Algumas condições podem causar o aparecimento de um sopro cardíaco temporário, sem relação com doença das válvulas. Este sopro desaparece assim que sua causa é eliminada. São elas:
– Febre (leia: O QUE SIGNIFICA E POR QUE TEMOS FEBRE?).
– Anemia (leia: ANEMIA – CAUSAS E SINTOMAS).
– Hipertireoidismo (leia: HIPERTIREOIDISMO E DOENÇA DE GRAVES).
– Exercício físico.
– Gravidez.
Doenças que causam sopro cardíaco
O sopro patológico é aquele que ocorre secundariamente a uma doença do coração. Como já dito, nas crianças ele ocorre por doenças congênitas, enquanto que nos adultos ele surge após doenças cardíacas adquiridas durante a vida.
Nas crianças, além das lesões nas válvulas, o sopro cardíaco patológico também pode ocorrer por um defeito no septo que separa os ventrículos. Normalmente os ventrículos esquerdo e direito nunca se comunicam, mas defeitos durante a formação da parede entre ambos podem causar pequenos buracos que permitem a passagem de sangue ente um e outro. Este anormal fluxo de sangue também produz sopro.
Nos adultos, os sopros ocorrem por defeitos nas válvulas, sejam estenoses ou insuficiências. As principais causas de sopro cardíaco adquirido são:
– Prolapso da válvula mitral.
– Febre reumática.
– Endocardite infecciosa.
– Calcificação da válvula pela idade. Ocorrem mais comumente nas válvulas mitral e aórtica.

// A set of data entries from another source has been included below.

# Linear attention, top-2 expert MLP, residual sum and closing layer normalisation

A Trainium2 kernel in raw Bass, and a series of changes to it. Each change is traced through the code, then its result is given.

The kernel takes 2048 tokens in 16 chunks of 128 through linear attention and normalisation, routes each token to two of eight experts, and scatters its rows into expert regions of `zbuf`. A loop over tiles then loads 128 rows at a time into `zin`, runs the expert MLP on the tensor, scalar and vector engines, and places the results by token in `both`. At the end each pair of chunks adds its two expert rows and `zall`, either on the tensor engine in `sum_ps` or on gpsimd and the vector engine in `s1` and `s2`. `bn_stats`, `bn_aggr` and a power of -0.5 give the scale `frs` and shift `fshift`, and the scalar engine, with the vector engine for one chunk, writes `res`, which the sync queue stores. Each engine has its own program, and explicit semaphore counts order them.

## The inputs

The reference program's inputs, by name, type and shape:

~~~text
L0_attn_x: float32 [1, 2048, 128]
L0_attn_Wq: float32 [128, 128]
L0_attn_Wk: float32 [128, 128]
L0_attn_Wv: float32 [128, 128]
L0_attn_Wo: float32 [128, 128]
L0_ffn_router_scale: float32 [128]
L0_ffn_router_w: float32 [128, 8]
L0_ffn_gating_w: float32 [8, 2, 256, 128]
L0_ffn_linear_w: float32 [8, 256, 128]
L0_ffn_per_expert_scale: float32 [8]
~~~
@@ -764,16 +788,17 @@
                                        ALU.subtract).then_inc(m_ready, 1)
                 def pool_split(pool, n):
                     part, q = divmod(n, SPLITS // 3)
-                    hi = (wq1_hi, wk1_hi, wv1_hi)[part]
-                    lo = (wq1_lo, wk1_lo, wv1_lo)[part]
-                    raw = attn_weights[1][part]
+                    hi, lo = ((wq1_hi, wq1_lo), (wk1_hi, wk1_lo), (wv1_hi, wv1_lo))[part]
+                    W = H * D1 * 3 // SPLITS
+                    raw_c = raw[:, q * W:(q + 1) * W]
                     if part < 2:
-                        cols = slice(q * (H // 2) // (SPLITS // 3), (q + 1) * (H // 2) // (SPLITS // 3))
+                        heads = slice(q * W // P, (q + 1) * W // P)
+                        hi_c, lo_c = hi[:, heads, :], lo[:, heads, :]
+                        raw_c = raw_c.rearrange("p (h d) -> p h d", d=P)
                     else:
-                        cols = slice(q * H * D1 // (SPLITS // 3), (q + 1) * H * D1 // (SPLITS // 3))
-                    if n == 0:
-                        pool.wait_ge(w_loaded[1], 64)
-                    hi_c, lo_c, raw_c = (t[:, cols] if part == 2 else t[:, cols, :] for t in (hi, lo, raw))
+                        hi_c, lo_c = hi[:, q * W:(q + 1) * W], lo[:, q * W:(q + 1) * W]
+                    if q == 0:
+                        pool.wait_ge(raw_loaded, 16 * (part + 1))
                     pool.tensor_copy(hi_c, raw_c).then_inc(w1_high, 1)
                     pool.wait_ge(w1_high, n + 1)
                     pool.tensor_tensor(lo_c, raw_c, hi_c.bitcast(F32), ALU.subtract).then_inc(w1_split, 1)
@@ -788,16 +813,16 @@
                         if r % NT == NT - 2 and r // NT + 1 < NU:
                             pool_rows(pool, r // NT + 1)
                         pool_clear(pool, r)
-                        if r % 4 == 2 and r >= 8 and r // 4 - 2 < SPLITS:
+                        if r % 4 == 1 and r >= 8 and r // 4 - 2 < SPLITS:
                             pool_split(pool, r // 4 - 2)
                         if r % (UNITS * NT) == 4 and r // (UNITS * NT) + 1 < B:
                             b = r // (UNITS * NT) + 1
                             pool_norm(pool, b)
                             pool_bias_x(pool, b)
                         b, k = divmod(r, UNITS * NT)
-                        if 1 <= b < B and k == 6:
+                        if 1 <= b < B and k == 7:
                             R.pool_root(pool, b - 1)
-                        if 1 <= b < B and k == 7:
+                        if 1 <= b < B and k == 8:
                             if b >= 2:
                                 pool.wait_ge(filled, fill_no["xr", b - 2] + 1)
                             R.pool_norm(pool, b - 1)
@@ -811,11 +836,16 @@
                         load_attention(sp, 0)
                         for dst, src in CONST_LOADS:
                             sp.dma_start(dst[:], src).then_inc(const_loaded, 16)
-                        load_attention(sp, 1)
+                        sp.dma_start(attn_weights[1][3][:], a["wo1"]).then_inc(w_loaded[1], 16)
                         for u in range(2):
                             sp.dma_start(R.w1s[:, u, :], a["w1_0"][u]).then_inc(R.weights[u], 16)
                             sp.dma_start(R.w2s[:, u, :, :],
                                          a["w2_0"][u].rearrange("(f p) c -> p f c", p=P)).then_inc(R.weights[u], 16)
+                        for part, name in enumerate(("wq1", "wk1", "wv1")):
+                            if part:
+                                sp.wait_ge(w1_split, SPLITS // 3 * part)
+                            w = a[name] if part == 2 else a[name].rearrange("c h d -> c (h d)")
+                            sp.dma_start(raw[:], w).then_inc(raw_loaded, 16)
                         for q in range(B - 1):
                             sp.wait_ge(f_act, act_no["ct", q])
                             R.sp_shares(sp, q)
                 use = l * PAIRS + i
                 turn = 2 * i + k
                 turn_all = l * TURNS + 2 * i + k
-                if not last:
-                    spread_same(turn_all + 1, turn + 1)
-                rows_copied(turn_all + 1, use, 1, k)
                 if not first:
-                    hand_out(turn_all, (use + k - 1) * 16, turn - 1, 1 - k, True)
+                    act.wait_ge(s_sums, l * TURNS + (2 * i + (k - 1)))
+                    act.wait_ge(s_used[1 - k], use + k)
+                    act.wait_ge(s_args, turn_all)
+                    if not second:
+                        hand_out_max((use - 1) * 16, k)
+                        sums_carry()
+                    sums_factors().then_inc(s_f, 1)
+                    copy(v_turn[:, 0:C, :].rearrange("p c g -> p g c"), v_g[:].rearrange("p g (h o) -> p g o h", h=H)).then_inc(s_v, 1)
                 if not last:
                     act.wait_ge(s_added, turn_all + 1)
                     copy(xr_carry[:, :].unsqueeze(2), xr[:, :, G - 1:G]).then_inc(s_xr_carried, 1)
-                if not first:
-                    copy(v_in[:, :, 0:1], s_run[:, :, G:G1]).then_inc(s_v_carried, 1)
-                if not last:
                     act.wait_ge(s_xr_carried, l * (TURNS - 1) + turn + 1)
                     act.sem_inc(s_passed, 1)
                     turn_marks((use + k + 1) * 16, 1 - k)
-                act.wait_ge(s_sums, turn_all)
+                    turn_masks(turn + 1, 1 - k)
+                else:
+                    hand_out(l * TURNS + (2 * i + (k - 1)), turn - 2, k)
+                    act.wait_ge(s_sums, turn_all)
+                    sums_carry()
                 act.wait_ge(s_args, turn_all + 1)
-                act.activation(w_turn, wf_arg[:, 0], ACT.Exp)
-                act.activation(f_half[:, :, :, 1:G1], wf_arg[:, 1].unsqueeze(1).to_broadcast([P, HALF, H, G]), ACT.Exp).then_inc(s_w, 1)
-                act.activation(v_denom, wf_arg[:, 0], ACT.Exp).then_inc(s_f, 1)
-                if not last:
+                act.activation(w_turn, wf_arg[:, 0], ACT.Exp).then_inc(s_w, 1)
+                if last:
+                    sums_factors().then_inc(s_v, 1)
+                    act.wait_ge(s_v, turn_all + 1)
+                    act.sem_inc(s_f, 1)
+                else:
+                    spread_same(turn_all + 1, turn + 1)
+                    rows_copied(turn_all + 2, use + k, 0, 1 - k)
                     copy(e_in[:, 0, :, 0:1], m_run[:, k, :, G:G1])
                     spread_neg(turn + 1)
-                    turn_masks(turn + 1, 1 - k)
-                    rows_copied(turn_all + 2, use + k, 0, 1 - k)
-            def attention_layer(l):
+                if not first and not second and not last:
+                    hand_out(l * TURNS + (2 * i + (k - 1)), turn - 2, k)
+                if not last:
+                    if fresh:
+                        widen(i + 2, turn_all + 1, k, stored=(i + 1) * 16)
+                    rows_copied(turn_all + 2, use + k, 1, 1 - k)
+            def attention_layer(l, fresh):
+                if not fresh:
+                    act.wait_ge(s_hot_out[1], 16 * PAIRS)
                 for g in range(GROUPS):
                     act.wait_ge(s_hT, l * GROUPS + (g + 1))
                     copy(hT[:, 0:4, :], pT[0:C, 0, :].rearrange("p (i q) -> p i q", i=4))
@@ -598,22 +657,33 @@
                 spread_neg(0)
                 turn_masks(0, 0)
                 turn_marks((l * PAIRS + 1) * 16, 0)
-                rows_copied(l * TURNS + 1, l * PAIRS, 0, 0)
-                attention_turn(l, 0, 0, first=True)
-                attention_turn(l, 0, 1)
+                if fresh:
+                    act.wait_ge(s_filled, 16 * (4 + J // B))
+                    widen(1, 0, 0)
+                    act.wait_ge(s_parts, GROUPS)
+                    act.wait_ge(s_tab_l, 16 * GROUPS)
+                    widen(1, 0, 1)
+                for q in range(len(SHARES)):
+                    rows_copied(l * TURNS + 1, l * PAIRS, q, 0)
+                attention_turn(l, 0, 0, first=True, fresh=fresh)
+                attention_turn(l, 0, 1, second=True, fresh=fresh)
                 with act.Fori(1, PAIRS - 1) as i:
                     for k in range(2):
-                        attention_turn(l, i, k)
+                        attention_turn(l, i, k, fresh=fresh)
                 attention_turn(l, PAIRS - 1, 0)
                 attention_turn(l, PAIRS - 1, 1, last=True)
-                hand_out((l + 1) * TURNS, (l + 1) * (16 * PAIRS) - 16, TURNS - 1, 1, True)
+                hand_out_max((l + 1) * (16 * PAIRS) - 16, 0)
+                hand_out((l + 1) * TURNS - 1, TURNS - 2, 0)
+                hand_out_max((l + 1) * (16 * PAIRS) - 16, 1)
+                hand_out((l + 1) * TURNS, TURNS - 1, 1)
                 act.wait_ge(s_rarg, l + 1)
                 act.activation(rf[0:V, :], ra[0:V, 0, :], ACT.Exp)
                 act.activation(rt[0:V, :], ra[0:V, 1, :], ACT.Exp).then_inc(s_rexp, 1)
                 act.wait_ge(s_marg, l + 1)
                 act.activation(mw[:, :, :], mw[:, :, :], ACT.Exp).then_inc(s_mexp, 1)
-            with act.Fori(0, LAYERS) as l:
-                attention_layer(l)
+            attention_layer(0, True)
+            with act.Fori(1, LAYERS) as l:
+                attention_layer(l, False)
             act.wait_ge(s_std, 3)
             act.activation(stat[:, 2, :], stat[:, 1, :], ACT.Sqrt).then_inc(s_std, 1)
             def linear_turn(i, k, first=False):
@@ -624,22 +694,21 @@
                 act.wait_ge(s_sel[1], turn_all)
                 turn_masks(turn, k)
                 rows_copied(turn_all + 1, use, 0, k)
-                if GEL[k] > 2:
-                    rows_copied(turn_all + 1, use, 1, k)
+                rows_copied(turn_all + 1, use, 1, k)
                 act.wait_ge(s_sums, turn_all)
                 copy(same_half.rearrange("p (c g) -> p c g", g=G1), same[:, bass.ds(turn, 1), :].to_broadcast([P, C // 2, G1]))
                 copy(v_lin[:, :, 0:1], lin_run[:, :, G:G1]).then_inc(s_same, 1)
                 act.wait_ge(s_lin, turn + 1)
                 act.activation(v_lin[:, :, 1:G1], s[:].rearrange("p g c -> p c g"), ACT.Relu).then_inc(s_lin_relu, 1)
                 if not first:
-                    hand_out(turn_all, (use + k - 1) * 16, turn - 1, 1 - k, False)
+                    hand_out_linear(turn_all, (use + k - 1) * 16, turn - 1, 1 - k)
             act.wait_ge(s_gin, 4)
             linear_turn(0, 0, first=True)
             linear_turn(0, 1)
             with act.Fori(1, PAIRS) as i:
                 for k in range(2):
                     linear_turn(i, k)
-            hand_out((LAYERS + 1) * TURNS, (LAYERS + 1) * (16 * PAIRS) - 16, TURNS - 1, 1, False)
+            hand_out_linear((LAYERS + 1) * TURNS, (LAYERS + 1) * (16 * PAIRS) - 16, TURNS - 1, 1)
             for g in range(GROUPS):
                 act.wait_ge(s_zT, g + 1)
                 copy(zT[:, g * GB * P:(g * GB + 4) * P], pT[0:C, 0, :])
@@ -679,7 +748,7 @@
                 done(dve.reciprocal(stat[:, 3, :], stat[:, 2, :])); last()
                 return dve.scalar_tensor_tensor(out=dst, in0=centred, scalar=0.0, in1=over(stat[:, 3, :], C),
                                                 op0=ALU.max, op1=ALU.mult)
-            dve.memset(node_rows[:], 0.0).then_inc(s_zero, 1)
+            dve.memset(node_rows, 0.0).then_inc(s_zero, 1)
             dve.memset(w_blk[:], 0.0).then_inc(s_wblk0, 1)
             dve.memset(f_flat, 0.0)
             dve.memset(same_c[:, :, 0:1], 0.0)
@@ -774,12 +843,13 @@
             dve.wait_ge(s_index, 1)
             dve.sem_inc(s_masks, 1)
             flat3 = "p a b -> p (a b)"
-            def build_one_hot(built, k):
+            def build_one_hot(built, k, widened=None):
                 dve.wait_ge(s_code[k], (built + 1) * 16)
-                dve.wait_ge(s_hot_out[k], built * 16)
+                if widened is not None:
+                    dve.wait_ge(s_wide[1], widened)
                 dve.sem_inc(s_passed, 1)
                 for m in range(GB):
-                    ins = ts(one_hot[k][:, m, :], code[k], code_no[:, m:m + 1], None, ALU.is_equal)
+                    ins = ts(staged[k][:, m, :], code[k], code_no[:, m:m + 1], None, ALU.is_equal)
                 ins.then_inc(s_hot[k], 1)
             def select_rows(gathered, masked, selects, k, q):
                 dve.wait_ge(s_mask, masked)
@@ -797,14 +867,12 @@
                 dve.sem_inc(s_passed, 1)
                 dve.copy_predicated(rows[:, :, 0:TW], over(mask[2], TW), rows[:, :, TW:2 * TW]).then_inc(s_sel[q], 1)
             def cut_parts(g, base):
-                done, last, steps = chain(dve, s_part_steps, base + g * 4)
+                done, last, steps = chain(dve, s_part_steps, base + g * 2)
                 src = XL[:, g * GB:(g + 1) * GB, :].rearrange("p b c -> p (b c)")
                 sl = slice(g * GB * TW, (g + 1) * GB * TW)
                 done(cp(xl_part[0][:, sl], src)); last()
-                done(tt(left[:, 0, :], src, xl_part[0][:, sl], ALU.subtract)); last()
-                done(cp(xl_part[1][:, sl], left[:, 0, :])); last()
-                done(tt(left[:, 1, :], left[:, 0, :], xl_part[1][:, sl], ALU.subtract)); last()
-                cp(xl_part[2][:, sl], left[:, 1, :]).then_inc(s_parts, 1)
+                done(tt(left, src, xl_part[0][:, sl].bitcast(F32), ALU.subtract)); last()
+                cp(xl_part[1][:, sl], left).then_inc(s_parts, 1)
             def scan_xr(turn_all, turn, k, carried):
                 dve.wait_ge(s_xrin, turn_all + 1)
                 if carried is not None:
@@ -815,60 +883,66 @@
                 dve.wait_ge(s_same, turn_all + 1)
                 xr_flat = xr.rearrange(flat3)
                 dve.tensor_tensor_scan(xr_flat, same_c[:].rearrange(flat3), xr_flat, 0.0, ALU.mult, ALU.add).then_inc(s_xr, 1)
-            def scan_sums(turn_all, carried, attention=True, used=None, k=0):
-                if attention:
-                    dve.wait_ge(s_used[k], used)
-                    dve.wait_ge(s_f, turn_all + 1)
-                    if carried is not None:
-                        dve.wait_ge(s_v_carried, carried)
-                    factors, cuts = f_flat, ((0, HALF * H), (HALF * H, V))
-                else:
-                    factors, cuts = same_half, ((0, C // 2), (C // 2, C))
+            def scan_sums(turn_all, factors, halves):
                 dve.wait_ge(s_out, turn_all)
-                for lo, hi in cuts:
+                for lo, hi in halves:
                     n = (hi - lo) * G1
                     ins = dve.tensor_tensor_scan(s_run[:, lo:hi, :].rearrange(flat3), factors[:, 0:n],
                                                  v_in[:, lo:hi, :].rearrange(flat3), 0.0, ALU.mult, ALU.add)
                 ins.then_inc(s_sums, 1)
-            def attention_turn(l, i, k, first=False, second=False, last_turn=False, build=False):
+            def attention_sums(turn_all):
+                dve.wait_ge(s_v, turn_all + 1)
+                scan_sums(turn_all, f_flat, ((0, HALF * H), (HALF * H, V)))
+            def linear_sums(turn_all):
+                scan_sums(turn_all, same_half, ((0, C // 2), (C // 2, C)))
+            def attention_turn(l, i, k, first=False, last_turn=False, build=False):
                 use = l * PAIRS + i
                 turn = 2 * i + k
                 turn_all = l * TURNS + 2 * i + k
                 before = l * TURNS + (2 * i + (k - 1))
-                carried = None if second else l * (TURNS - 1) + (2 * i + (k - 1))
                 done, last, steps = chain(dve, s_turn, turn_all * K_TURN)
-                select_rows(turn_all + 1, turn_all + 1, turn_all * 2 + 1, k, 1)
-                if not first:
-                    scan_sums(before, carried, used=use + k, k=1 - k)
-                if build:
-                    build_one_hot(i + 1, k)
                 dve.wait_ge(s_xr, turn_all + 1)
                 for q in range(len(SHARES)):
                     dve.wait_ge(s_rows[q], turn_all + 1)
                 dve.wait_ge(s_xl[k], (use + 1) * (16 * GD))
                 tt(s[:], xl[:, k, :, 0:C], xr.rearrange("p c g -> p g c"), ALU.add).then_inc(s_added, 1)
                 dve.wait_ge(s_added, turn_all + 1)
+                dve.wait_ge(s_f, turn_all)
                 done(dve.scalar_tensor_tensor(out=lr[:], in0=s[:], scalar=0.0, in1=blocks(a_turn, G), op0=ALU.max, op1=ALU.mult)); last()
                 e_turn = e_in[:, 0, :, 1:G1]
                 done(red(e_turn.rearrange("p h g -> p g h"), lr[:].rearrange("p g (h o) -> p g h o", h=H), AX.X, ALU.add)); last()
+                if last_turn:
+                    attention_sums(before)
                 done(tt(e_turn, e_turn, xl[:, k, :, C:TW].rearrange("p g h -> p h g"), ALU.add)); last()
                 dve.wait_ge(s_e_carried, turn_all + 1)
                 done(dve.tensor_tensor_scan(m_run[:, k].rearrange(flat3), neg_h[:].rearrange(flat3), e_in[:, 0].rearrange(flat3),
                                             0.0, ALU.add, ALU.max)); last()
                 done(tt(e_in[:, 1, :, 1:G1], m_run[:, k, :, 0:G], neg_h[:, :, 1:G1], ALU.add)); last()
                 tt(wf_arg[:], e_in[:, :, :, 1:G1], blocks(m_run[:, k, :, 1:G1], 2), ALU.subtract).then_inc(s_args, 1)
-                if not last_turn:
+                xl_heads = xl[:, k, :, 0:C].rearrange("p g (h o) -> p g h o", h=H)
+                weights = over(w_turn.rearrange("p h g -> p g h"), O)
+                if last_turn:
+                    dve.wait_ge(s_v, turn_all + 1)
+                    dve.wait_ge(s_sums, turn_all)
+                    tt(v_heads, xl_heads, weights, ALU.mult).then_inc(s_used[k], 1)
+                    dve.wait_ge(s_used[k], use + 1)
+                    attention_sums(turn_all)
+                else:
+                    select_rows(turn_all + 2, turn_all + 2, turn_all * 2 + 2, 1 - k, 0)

As lesões das válvulas cardíacas costumam levar à insuficiência cardíaca, porém, o inverso também pode ocorrer. Um coração insuficiente costuma estar dilatado fazendo com que os folhetos das válvulas se afastem, provocando regurgitação do fluxo sanguíneo. Por isso, todo doente com insuficiência cardíaca moderada a grave, por outras causas que não lesão das válvulas, também pode apresentar sopro no coração. A diferença é que neste caso, o sopro surge depois dos sintomas de insuficiência cardíaca já estarem presentes.
Diagnóstico do sopro cardíaco
Um bom médico consegue apenas através do exame físico estabelecer a causa do sopro cardíaco. Porém, nem todos os médicos são cardiologistas e nem sempre o sopro é de tão fácil avaliação.
O exame definitivo para avaliação dos sopros e, consequentemente, das válvulas do coração é o ecocardiograma com doppler. Este exame permite não só identificar o tipo de lesão nas válvulas, como medir o grau de estenose ou insuficiência e avaliar os danos ao coração em decorrência destas lesões.
Tratamento do sopro cardíaco
É bom lembrar que o sopro não é uma doença, mas sim um sinal de doença. O que preocupa não é o sopro em si, mas a doença que o está causando. Sopros causados por anemia ou febre, desaparecem após o tratamento destes.
No caso de lesão das válvulas, o tratamento é mais complexo. Se a lesão da válvula não acarreta maior esforço ao coração e não há sinais de insuficiência cardíaca, o tratamento é feito clinicamente. Nas situações mais graves, com importante lesão valvar, pode ser indicada a cirurgia para troca da válvula nativa defeituosa por uma válvula artificial.
Sopros benignos não precisam de nenhum tratamento.